Re-Enchantment

The thing about a garden is that it changes, whether the gardener is involved with it or not. On a Sunday evening the garden is enchanting. Everything is orderly and peaceful. Weeds are eliminated, or at least not evident. Tall plants are staked, lawns are trim. It’s hard to leave it all and go in the house.

Over the course of the working week, visits to the garden may be hurried — quick sessions of watering, picking a lettuce or two or some herbs. Then comes Saturday. The gardener anticipates a return to enchantment.

The garden is fuzzy around the edges. Plants flop and lean; some have collapsed. Twigs and other debris from the midweek windstorm litter the grass. Bloom have become a mass of ugly deadheads. Everything looks like hell. And maybe the sun is hot and glaring or it’s one of those cold, windy days (so common here on the West Coast in summer). Suddenly a trip to the mall seems like the best option.

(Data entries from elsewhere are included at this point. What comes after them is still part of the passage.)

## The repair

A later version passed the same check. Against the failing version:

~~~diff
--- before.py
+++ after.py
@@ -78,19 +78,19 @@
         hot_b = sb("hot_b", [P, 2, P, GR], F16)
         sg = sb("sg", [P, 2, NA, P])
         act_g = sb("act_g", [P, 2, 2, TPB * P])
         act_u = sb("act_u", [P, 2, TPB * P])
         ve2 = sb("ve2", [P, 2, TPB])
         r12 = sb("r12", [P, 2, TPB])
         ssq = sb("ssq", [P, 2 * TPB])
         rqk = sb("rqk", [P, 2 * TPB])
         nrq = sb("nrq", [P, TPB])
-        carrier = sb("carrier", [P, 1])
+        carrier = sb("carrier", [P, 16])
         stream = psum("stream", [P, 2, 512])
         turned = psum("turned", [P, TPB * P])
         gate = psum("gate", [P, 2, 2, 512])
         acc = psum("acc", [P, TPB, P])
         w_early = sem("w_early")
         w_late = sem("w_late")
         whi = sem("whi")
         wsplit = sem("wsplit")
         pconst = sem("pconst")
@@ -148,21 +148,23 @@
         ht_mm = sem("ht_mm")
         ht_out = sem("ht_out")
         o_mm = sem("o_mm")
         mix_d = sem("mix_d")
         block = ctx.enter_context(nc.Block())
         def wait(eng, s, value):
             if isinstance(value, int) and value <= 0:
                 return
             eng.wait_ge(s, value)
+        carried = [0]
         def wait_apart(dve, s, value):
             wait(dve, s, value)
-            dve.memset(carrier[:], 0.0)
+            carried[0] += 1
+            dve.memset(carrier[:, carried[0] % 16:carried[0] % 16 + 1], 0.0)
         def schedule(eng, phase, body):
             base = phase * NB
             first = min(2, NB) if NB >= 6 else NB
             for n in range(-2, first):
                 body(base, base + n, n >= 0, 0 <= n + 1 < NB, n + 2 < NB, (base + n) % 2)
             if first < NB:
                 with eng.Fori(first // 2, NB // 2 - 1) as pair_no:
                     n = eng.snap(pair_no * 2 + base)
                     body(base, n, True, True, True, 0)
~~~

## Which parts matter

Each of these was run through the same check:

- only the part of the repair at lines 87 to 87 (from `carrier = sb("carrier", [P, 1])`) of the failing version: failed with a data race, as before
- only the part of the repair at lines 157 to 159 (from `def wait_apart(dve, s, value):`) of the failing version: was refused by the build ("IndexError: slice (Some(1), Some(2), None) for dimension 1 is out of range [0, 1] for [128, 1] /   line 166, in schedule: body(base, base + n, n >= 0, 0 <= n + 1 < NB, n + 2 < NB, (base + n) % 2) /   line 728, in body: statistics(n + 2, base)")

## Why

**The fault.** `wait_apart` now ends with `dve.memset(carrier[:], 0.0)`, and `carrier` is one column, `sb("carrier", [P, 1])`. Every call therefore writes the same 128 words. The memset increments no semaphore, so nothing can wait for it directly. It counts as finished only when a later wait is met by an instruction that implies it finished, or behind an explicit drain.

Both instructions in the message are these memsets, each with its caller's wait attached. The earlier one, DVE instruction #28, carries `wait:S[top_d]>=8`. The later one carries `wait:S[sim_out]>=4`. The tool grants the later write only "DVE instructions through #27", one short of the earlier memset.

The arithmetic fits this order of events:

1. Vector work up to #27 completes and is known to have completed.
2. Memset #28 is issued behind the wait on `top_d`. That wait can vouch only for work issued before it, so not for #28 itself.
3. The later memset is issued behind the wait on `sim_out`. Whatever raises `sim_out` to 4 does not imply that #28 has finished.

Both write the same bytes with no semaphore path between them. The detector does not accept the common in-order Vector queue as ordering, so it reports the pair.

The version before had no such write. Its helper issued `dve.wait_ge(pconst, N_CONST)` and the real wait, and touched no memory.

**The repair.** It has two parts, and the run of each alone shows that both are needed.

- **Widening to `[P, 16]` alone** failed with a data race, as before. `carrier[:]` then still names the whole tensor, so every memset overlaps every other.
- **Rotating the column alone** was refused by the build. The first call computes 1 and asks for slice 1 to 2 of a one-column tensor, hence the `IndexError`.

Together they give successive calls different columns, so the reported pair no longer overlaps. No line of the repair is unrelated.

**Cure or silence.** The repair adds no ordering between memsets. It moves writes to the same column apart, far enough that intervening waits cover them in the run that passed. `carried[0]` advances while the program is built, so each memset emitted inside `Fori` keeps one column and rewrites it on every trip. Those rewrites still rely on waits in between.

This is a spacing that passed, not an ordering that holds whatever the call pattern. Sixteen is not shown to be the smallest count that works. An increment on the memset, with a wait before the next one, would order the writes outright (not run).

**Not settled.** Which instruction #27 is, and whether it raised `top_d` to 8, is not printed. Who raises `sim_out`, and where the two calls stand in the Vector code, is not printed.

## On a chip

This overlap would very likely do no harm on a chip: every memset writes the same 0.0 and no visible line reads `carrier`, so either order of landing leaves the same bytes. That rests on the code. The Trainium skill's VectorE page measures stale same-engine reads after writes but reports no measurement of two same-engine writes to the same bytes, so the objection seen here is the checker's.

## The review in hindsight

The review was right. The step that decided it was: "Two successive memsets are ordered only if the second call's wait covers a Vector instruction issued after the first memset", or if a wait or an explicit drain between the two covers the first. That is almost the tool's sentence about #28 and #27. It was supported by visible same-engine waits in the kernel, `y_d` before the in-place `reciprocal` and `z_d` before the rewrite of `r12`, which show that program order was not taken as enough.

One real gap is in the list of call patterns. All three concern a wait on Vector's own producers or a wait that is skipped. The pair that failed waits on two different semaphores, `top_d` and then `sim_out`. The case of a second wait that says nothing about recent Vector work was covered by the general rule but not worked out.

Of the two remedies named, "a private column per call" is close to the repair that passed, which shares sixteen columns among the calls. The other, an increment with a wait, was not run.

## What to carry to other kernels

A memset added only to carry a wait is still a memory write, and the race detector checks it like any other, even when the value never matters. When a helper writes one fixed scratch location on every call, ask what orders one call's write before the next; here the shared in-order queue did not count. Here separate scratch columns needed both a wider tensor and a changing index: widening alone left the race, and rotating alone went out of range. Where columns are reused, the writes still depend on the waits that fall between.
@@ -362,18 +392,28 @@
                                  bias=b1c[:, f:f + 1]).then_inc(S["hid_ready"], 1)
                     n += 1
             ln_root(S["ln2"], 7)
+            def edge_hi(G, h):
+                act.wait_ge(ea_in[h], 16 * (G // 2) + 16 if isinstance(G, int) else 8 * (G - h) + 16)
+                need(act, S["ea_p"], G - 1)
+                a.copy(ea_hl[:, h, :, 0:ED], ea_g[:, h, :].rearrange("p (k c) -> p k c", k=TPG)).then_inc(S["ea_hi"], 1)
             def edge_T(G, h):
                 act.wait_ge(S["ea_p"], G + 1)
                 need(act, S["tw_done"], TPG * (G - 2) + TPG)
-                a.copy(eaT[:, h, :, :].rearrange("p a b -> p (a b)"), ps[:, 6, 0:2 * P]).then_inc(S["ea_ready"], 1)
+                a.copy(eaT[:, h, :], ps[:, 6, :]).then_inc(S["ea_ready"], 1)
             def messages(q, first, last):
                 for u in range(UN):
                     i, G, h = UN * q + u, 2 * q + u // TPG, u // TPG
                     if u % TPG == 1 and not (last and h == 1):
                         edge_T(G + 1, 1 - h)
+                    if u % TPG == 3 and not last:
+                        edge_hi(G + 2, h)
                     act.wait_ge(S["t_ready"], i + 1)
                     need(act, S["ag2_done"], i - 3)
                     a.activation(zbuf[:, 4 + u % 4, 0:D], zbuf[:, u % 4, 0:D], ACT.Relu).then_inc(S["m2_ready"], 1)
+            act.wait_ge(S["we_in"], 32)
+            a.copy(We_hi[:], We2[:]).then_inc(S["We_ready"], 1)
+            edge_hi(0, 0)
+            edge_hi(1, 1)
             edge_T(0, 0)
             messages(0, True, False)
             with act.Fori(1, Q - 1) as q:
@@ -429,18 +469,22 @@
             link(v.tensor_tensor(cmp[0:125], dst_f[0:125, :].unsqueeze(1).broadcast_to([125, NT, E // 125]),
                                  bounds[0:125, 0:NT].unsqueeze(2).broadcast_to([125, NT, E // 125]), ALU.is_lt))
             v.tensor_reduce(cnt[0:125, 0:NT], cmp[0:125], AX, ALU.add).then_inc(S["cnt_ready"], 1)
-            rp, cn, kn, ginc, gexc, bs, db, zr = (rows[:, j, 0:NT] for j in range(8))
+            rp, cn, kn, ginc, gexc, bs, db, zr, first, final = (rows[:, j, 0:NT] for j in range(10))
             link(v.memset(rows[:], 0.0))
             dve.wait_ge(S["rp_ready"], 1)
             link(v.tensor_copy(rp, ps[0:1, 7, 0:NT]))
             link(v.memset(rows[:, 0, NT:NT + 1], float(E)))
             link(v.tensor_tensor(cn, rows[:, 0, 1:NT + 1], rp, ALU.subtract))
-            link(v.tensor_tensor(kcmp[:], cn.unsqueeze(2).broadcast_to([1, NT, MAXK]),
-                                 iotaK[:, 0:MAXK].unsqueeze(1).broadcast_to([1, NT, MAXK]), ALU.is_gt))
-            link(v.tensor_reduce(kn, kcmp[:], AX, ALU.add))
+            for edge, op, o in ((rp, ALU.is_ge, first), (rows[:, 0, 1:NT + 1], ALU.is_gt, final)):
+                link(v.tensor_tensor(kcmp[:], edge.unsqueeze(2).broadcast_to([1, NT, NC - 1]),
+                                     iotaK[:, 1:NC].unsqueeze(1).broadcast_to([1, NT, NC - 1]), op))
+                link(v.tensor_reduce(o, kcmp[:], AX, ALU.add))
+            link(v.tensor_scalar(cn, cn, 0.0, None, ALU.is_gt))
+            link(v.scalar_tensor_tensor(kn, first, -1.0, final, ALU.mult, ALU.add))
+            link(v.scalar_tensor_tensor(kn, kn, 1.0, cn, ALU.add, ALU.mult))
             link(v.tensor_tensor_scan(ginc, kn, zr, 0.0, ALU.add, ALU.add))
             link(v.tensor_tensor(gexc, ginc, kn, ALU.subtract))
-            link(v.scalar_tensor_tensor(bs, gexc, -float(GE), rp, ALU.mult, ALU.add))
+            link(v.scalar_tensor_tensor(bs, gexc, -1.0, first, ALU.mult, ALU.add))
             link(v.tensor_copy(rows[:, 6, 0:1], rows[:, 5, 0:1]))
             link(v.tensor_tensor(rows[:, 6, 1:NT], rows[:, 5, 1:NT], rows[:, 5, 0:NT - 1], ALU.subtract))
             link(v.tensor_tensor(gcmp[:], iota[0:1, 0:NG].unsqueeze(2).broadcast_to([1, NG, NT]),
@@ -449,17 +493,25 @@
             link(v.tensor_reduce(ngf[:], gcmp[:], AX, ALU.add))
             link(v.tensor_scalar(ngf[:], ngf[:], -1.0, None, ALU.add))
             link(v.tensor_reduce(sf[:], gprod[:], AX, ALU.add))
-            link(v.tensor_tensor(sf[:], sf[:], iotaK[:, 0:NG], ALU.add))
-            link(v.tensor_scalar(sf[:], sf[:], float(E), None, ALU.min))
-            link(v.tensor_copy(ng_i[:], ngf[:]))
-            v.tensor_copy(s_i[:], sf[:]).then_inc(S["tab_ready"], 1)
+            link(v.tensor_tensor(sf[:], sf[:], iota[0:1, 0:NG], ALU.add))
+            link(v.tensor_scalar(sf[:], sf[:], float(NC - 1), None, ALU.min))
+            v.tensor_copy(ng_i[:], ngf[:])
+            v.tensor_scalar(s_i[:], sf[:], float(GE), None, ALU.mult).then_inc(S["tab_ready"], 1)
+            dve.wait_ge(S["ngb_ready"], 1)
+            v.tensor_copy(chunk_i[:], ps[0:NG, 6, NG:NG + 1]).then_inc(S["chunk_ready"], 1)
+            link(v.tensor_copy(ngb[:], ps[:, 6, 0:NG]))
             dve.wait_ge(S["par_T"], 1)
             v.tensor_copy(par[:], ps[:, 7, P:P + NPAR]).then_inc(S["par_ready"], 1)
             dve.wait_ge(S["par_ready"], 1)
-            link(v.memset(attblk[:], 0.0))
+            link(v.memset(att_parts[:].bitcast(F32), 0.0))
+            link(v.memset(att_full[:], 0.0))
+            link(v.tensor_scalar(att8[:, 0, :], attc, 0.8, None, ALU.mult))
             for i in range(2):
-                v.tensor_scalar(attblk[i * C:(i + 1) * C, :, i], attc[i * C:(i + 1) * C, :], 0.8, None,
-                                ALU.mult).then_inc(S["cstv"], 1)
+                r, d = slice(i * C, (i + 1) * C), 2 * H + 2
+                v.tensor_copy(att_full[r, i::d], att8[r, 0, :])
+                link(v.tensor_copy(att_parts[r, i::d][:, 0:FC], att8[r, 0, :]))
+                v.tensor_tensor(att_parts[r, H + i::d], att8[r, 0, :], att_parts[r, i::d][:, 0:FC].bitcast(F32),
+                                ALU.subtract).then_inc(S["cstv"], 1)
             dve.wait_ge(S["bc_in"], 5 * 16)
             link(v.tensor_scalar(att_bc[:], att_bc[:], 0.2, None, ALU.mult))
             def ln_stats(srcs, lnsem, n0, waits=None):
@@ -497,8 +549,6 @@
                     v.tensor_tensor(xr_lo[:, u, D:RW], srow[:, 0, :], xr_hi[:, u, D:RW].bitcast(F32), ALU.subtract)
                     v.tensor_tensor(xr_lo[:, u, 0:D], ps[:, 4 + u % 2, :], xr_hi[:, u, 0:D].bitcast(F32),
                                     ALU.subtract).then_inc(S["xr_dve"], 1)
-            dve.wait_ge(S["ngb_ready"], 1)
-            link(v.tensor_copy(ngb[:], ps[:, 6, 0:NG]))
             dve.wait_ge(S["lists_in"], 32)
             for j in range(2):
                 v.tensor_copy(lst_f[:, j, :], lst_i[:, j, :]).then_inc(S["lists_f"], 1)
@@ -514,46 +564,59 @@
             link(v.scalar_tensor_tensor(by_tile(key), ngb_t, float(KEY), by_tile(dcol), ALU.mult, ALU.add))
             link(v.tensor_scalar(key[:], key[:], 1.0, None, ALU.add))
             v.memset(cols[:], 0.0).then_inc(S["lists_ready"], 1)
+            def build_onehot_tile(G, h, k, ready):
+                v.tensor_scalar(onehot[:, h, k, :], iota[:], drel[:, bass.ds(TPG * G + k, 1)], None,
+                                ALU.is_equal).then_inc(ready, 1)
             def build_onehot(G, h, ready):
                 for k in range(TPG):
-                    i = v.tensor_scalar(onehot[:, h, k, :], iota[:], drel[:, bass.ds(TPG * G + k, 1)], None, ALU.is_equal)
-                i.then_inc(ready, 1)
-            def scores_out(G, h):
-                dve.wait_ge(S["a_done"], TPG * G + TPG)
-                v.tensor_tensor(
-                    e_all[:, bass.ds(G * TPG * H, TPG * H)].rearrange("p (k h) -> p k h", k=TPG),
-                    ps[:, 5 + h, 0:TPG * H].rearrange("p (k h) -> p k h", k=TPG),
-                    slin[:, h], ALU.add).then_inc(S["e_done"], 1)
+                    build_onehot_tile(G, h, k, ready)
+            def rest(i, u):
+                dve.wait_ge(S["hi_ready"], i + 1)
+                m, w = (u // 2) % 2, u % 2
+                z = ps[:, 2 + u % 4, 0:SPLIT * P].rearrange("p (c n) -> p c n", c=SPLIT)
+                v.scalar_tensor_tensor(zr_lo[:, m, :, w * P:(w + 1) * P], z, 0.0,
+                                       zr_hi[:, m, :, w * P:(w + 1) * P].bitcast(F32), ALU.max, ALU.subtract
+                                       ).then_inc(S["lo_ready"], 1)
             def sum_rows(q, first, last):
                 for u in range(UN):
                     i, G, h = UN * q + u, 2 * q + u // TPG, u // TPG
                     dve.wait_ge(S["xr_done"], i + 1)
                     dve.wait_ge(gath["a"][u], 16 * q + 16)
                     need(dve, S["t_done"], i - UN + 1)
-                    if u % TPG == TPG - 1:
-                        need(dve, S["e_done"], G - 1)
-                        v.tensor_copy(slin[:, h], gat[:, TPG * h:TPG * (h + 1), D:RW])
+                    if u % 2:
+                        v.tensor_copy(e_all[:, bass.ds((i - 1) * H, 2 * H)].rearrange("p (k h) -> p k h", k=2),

But you can’t just put a garden aside like a piece of knitting, to be picked up someday when you have more time or interest. There comes a moment when you have to decide to keep going or give up rip out all those plants and sod it over. Even giving up requires action.

The gardener needs re-enchantment. The only way to get it is to go out and start doing something, anything, however small. Pull that weed, set that stake and tie up the sagging plant. Get the watering can and go to the aid of the wilting. Clip that edge. Strangely, clipping the verges of the lawn next to perennial beds makes an astonishing difference. The garden becomes a garden again, instead of just a mess. Suddenly you want to be out there, working in it.  (Of course, it helps if it’s early evening, with the light coming in at the flattering angle, if the wind has dropped and coolness wells up around plants revived by dew or the attentions of the hose and sprinkler).

It comes down to this — a garden must be gardened in. That’s its real purpose — to be a place in which to garden. Have you ever tried just sitting in your garden, doing nothing? How long is it before you notice something — deadheads to snip, a leaner to prop up, or something that simply must be admired at close range? You get up and do it, and then the next thing and the next. By that time, it’s getting hard to see because it’s almost dark and you have to tear yourself away from your little Paradise.